Category Archives: Clusters - Page 4

Distance Measures

Referring to the dendrogram computed from the admixture results of Harappa Project participants, Thorfinn asked a long time ago:

Interesting that South Indian/Cow Belt Brahmins cluster together; while Punjabi Brahmins are closer to Punjabis.

I can understand the first clustering, assuming that Southern Brahmin communities are a spinoff of northern communities and have maintained relative genetic isolation; and the source Northern Brahmin population differed in original origin from other Cow Belt populations.

But how do both Brahmin communities differ equally from Punjabi/Rajasthani Brahmins; and why is that community closer to other Punjabi populations?

In terms of admixture results, that is correct in the case of the project participants. Why this is the case, I have no idea.

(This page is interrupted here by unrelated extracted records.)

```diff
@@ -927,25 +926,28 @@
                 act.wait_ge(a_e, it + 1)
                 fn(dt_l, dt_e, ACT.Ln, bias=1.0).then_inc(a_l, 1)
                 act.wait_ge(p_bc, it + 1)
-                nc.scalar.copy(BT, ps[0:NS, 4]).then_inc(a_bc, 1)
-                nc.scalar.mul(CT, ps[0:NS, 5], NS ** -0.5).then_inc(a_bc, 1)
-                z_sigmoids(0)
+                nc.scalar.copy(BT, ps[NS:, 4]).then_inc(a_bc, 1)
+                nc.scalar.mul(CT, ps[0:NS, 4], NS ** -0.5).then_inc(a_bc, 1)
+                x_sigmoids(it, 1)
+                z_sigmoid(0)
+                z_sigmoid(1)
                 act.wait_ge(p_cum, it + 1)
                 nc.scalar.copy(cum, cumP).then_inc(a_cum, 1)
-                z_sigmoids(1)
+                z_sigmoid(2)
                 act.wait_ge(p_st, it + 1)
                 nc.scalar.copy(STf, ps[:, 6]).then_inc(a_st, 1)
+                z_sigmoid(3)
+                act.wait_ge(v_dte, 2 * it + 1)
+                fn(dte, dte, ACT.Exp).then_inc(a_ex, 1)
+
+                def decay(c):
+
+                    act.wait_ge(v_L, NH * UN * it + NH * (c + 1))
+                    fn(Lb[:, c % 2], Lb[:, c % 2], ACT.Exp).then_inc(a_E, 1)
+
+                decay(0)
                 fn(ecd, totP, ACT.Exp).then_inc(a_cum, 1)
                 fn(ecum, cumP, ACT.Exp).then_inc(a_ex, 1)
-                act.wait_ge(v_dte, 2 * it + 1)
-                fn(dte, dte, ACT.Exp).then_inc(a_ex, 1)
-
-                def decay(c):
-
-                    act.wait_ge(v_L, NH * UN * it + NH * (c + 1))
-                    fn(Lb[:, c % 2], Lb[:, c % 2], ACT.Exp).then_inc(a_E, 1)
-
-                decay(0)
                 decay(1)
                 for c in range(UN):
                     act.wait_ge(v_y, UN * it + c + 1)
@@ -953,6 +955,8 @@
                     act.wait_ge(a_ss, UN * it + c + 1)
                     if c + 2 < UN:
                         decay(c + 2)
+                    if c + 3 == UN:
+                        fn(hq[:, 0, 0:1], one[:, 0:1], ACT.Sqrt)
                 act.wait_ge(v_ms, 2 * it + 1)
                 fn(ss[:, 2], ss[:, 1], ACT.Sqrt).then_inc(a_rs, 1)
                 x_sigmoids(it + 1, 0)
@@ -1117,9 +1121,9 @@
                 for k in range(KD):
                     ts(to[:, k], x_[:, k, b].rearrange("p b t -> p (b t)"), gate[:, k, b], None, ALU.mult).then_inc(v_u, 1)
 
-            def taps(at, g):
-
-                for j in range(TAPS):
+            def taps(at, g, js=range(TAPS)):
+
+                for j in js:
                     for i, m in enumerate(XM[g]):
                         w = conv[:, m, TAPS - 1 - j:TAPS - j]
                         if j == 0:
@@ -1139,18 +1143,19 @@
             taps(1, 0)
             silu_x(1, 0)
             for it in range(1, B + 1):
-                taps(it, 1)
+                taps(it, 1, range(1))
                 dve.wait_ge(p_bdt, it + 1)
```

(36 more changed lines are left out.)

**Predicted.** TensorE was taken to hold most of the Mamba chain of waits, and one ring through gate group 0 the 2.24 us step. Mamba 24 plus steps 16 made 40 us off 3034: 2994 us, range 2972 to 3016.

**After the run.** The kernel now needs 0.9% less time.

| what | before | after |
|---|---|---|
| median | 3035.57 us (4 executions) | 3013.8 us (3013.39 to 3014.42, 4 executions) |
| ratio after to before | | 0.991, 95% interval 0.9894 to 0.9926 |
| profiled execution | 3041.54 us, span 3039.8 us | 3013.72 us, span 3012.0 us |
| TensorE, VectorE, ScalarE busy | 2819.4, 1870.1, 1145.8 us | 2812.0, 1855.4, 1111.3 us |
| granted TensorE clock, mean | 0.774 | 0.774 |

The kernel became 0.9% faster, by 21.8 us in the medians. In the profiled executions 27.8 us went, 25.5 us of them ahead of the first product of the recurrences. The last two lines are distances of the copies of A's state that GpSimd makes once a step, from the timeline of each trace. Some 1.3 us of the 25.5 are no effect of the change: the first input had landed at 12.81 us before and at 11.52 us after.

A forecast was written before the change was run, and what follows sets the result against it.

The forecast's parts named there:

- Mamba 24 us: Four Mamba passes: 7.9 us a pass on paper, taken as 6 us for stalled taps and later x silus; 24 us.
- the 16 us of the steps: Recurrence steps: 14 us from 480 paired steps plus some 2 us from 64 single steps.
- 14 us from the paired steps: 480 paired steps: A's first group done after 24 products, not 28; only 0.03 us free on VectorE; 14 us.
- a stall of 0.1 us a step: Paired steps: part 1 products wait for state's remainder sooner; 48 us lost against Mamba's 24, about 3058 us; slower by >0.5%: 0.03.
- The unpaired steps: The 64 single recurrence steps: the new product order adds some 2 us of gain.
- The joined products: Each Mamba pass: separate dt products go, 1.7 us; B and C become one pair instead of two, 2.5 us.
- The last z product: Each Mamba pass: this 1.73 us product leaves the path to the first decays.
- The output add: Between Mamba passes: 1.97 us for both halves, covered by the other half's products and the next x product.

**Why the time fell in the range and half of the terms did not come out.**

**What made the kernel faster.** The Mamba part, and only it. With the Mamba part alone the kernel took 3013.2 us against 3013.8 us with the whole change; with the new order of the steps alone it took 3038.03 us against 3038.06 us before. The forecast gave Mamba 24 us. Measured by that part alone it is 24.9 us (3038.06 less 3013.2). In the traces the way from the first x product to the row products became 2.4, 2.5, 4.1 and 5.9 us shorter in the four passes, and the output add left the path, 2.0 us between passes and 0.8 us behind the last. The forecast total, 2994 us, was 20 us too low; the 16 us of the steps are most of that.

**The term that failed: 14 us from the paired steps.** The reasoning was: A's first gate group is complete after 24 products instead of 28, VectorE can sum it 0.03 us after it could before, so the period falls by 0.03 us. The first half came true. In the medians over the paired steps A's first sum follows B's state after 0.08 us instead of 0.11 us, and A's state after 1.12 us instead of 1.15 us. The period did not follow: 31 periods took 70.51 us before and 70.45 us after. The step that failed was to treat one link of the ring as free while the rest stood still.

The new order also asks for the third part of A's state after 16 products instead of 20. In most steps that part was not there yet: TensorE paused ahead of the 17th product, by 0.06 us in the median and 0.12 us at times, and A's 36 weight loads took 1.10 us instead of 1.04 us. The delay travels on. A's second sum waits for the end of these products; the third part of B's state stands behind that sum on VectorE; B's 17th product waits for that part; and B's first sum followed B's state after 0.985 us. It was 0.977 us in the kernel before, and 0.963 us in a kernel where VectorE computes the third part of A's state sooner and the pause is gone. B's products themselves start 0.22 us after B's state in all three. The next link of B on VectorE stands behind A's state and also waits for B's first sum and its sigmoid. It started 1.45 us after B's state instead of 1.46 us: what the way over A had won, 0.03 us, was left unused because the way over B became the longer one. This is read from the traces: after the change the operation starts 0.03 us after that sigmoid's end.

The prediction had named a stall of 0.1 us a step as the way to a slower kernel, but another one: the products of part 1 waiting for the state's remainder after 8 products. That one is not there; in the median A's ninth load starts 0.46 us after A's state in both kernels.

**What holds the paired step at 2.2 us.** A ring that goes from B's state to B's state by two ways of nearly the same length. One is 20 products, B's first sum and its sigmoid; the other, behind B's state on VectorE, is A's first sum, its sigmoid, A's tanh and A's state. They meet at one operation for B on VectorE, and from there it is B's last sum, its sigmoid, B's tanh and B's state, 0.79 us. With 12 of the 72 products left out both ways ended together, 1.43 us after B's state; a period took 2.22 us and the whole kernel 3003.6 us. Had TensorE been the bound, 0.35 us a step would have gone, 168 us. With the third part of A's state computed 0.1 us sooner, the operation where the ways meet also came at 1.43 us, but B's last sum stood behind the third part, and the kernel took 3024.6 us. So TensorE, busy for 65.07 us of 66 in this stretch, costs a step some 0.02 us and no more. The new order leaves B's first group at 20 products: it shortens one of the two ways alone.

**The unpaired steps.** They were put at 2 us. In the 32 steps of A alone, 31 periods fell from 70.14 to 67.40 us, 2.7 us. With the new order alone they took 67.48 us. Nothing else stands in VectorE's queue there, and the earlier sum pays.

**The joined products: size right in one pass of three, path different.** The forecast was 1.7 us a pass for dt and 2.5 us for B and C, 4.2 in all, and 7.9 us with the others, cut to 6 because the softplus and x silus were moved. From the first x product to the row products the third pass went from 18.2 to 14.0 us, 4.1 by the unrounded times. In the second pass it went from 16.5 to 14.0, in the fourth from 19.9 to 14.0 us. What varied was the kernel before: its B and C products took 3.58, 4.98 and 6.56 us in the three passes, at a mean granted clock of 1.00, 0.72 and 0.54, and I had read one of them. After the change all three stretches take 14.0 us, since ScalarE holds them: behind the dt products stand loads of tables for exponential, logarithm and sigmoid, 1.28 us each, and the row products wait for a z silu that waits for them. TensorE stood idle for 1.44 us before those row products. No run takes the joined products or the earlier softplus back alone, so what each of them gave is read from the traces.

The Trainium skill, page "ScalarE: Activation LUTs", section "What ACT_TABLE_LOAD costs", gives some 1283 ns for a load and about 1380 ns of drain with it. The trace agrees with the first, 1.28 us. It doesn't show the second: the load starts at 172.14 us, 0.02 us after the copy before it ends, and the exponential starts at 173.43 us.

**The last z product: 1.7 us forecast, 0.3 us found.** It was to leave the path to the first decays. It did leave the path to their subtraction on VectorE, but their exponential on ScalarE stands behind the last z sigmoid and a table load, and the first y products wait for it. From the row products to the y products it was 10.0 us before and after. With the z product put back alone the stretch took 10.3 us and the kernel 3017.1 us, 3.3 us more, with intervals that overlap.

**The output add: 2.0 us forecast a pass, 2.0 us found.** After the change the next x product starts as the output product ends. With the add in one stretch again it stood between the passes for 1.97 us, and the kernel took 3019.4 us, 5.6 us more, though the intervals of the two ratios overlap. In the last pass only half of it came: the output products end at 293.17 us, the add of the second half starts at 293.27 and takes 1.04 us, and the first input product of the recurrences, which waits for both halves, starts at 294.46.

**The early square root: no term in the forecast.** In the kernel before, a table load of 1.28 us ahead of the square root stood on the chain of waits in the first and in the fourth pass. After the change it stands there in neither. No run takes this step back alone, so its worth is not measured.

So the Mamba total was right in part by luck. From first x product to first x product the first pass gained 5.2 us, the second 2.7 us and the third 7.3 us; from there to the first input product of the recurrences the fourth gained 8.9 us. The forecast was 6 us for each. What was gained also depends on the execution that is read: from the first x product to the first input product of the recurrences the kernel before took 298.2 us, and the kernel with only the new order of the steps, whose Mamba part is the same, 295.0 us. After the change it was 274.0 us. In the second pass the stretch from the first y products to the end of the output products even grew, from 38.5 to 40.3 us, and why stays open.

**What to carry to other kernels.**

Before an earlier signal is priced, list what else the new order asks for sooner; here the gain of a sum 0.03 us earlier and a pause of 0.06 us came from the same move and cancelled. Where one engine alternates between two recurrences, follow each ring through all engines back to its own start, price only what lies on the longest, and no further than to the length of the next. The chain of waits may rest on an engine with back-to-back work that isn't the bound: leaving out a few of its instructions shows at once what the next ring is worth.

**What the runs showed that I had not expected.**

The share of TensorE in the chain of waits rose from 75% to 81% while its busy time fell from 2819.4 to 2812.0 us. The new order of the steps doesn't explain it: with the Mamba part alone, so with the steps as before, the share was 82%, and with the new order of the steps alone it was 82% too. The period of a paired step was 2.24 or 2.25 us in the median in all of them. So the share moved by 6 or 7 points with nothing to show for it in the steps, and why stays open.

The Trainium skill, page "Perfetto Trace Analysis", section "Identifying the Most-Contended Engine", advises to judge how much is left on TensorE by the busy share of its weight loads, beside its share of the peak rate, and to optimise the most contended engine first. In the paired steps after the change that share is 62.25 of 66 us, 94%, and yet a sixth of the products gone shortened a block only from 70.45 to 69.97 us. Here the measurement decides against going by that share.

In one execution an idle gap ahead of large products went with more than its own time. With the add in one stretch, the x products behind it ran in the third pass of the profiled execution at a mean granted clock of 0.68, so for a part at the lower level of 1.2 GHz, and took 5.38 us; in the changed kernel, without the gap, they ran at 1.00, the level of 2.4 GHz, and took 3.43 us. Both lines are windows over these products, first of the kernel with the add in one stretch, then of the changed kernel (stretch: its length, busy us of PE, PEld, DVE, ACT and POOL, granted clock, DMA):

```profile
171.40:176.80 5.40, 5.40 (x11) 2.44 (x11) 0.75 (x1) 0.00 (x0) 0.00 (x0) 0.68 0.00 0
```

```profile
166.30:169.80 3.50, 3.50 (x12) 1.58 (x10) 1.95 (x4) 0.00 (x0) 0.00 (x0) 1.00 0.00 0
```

However, there is an issue here that we have to consider and nsriram commented about it:

The euclidean distance doesn’t seem to be the appropriate metric to capture the pairwise similarities. Once you make a commitment to the distance measure then the side effects carry-over into the tree construction.

What is a good distance measure to compute the similarity or dissimilarity of the admixture results of two people? Is the Euclidean distance a good one in this case? It certainly is the most common and the easiest to use I guess. So we usually default to it.

However, if we look at the Fst divergences of the ancestral components, we see that the different components are more or less different from each other. So a 5% difference in C1 might not be the same as a 5% difference in C10.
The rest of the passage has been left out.